───── Dataset records

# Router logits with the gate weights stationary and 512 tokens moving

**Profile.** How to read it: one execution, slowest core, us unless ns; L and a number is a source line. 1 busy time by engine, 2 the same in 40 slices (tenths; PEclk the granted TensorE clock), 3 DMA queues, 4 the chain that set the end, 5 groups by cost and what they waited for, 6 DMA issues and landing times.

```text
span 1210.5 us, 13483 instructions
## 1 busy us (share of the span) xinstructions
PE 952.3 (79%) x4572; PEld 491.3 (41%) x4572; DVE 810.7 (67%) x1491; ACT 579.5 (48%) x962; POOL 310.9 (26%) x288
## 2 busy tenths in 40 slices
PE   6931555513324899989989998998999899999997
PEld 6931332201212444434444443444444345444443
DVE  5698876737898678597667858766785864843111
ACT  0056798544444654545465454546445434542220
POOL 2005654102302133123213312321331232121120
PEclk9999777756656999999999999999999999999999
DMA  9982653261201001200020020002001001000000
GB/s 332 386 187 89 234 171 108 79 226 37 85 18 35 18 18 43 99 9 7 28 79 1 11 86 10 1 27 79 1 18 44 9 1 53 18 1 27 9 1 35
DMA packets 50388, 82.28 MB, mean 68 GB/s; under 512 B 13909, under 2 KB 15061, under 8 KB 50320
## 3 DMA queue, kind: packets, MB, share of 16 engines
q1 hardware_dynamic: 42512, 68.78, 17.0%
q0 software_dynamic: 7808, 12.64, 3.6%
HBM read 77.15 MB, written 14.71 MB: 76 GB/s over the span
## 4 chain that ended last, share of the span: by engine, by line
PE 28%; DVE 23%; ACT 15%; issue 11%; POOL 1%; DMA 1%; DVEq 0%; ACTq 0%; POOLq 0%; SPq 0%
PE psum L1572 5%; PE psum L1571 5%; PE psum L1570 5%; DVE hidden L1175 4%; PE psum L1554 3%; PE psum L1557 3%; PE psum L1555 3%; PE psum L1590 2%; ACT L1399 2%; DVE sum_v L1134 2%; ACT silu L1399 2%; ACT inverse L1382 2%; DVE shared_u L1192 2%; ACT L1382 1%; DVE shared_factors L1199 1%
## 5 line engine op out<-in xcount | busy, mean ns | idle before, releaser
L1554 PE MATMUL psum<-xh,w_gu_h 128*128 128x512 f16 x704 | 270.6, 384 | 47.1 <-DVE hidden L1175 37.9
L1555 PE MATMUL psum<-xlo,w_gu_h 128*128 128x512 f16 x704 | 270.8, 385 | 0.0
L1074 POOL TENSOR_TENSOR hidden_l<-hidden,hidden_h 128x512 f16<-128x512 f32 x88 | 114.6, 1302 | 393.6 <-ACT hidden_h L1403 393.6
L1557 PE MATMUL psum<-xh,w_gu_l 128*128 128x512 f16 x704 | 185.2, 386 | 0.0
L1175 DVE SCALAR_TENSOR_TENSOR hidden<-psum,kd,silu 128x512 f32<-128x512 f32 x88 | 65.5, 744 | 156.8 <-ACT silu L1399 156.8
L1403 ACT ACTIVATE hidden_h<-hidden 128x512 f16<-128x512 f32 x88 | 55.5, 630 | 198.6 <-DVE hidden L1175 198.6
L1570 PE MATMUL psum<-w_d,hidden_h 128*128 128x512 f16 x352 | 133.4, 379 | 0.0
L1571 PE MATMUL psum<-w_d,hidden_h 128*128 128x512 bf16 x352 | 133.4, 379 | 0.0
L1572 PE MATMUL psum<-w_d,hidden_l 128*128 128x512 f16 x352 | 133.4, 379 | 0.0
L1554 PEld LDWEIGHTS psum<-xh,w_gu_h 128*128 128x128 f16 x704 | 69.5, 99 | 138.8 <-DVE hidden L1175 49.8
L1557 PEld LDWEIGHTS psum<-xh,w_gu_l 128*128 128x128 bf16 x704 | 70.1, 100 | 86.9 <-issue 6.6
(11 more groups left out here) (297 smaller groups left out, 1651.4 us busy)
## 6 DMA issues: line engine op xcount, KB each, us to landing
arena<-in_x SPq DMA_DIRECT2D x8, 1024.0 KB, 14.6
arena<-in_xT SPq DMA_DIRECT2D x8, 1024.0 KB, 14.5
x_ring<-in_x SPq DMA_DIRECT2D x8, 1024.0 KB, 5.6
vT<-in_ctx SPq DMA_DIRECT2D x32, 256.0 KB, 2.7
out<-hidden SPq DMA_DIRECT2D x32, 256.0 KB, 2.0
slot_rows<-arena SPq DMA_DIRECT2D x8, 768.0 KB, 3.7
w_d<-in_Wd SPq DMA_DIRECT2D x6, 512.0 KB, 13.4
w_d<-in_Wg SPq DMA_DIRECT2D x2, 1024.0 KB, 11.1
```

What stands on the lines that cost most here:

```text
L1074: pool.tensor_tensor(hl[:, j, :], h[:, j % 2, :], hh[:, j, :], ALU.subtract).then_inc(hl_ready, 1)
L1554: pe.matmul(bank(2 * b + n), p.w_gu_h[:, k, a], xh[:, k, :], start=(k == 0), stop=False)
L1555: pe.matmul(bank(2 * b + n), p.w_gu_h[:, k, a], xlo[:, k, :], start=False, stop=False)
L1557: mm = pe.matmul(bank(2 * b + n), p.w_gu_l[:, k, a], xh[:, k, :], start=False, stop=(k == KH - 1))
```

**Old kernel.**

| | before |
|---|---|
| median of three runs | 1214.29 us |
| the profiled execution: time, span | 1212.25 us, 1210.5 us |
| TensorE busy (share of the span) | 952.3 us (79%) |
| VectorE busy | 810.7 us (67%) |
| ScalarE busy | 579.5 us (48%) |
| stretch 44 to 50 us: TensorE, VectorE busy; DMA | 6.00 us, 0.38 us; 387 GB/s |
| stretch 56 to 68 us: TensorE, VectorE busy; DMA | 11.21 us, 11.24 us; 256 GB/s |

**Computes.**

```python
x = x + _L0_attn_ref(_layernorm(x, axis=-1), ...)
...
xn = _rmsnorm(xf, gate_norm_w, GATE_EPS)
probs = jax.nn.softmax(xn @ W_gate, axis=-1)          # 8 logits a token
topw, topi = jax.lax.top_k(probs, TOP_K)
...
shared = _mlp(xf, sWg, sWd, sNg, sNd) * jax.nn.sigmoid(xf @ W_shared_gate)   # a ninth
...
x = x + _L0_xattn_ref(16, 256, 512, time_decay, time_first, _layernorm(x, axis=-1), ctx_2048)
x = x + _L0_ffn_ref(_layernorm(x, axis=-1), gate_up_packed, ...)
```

──────────

# [About this exercise]
Reproduce all the records. Keep them exact, please.

# [Result for this task]
# Router logits with the gate weights stationary and 512 tokens moving

**Profile.** How to read it: one execution, slowest core, us unless ns; L and a number is a source line. 1 busy time by engine, 2 the same in 40 slices (tenths; PEclk the granted TensorE clock), 3 DMA queues, 4 the chain that set the end, 5 groups by cost and what they waited for, 6 DMA issues and landing times.

```text
span 1210.5 us, 13483 instructions
## 1 busy us (share of the span) xinstructions
PE 952.3 (79%) x4572; PEld 491.3 (41%) x4572; DVE 810.7 (67%) x1491; ACT 579.5 (48%) x962; POOL 310.9 (26%) x288
## 2 busy tenths in 40 slices
PE   6931555513324899989989998998999899999997
PEld 6931332201212444434444443444444345444443
DVE  5698876737898678597667858766785864843111
ACT  0056798544444654545465454546445434542220
POOL 2005654102302133123213312321331232121120
PEclk9999777756656999999999999999999999999999
DMA  9982653261201001200020020002001001000000
GB/s 332 386 187 89 234 171 108 79 226 37 85 18 35 18 18 43 99 9 7 28 79 1 11 86 10 1 27 79 1 18 44 9 1 53 18 1 27 9 1 35
DMA packets 50388, 82.28 MB, mean 68 GB/s; under 512 B 13909, under 2 KB 15061, under 8 KB 50320
## 3 DMA queue, kind: packets, MB, share of 16 engines
q1 hardware_dynamic: 42512, 68.78, 17.0%
q0 software_dynamic: 7808, 12.64, 3.6%
HBM read 77.15 MB, written 14.71 MB: 76 GB/s over the span
## 4 chain that ended last, share of the span: by engine, by line
PE 28%; DVE 23%; ACT 15%; issue 11%; POOL 1%; DMA 1%; DVEq 0%; ACTq 0%; POOLq 0%; SPq 0%
PE psum L1572 5%; PE psum L1571 5%; PE psum L1570 5%; DVE hidden L1175 4%; PE psum L1554 3%; PE psum L1557 3%; PE psum L1555 3%; PE psum L1590 2%; ACT L1399 2%; DVE sum_v L1134 2%; ACT silu L1399 2%; ACT inverse L1382 2%; DVE shared_u L1192 2%; ACT L1382 1%; DVE shared_factors L1199 1%
## 5 line engine op out<-in xcount | busy, mean ns | idle before, releaser
L1554 PE MATMUL psum<-xh,w_gu_h 128*128 128x512 f16 x704 | 270.6, 384 | 47.1 <-DVE hidden L1175 37.9
L1555 PE MATMUL psum<-xlo,w_gu_h 128*128 128x512 f16 x704 | 270.8, 385 | 0.0
L1074 POOL TENSOR_TENSOR hidden_l<-hidden,hidden_h 128x512 f16<-128x512 f32 x88 | 114.6, 1302 | 393.6 <-ACT hidden_h L1403 393.6
L1557 PE MATMUL psum<-xh,w_gu_l 128*128 128x512 f16 x704 | 185.2, 386 | 0.0
L1175 DVE SCALAR_TENSOR_TENSOR hidden<-psum,kd,silu 128x512 f32<-128x512 f32 x88 | 65.5, 744 | 156.8 <-ACT silu L1399 156.8
L1403 ACT ACTIVATE hidden_h<-hidden 128x512 f16<-128x512 f32 x88 | 55.5, 630 | 198.6 <-DVE hidden L1175 198.6
L1570 PE MATMUL psum<-w_d,hidden_h 128*128 128x512 f16 x352 | 133.4, 379 | 0.0
L1571 PE MATMUL psum<-w_d,hidden_h 128*128 128x512 bf16 x352 | 133.4, 379 | 0.0
L1572 PE MATMUL psum<-w_d,hidden_l 128*128 128x512 f16 x352 | 133.4, 379 | 0.0
L1554 PEld LDWEIGHTS psum<-xh,w_gu_h 128*128 128x128 f16 x704 | 69.5, 99 | 138.8 <-DVE hidden L1175 49.8
L1557 PEld LDWEIGHTS psum<-xh,w_gu_l 128*128 128x128 bf16 x704 | 70.1, 100 | 86.9 <-issue 6.6
(11 more groups left out here) (297 smaller groups left out, 1651.4 us busy)
## 6 DMA issues: line engine op xcount, KB each, us to landing
arena<-in_x SPq DMA_DIRECT2D x8, 1024.0 KB, 14.6
arena<-in_xT SPq DMA_DIRECT2D x8, 1024.0 KB, 14.5
x_ring<-in_x SPq DMA_DIRECT2D x8, 1024.0 KB, 5.6
vT<-in_ctx SPq DMA_DIRECT2D x32, 256.0 KB, 2.7
out<-hidden SPq DMA_DIRECT2D x32, 256.0 KB, 2.0
slot_rows<-arena SPq DMA_DIRECT2D x8, 768.0 KB, 3.7
w_d<-in_Wd SPq DMA_DIRECT2D x6, 512.0 KB, 13.4
w_d<-in_Wg SPq DMA_DIRECT2D x2, 1024.0 KB, 11.1
```

What stands on the lines that cost most here:

```text
L1074: pool.tensor_tensor(hl[:, j, :], h[:, j % 2, :], hh[:, j, :], ALU.subtract).then_inc(hl_ready, 1)
L1554: pe.matmul(bank(2 * b + n), p.w_gu_h[:, k, a], xh[:, k, :], start=(k == 0), stop=False)
L1555: pe.matmul(bank(2 * b + n), p.w_gu_h[:, k, a], xlo[:, k, :], start=False, stop=False)
L1557: mm = pe.matmul(bank(2 * b + n), p.w_gu_l[:, k, a], xh[:, k, :], start=False, stop=(k == KH - 1))
```

**Old kernel.**

| | before |
|---|---|
| median of three runs | 1214.29 us |
| the profiled execution: time, span | 1212.25 us, 1210.5 us |
| TensorE busy (share of the span) | 952.3 us (79%) |
| VectorE busy | 810.7 us (67%) |
| ScalarE busy | 579.5 us (48%) |
| stretch 44 to 50 us: TensorE, VectorE busy; DMA | 6.00 us, 0.38 us; 387 GB/s |
| stretch 56 to 68 us: TensorE, VectorE busy; DMA | 11.21 us, 11.24 us; 256 GB/s |

**Computes.**

```python
x = x + _L0_attn_ref(_layernorm(x, axis=-1), ...)
...
xn = _rmsnorm(xf, gate_norm_w, GATE_EPS)
probs = jax.nn.softmax(xn @ W_gate, axis=-1)          # 8 logits a token
topw, topi = jax.lax.top_k(probs, TOP_K)
...
shared = _mlp(xf, sWg, sWd, sNg, sNd) * jax.nn.sigmoid(xf @ W_shared_gate)   # a ninth
...
x = x + _L0_xattn_ref(16, 256, 512, time_decay, time_first, _layernorm(x, axis=-1), ctx_2048)
x = x + _L0_ffn_ref(_layernorm(x, axis=-1), gate_up_packed, ...)
```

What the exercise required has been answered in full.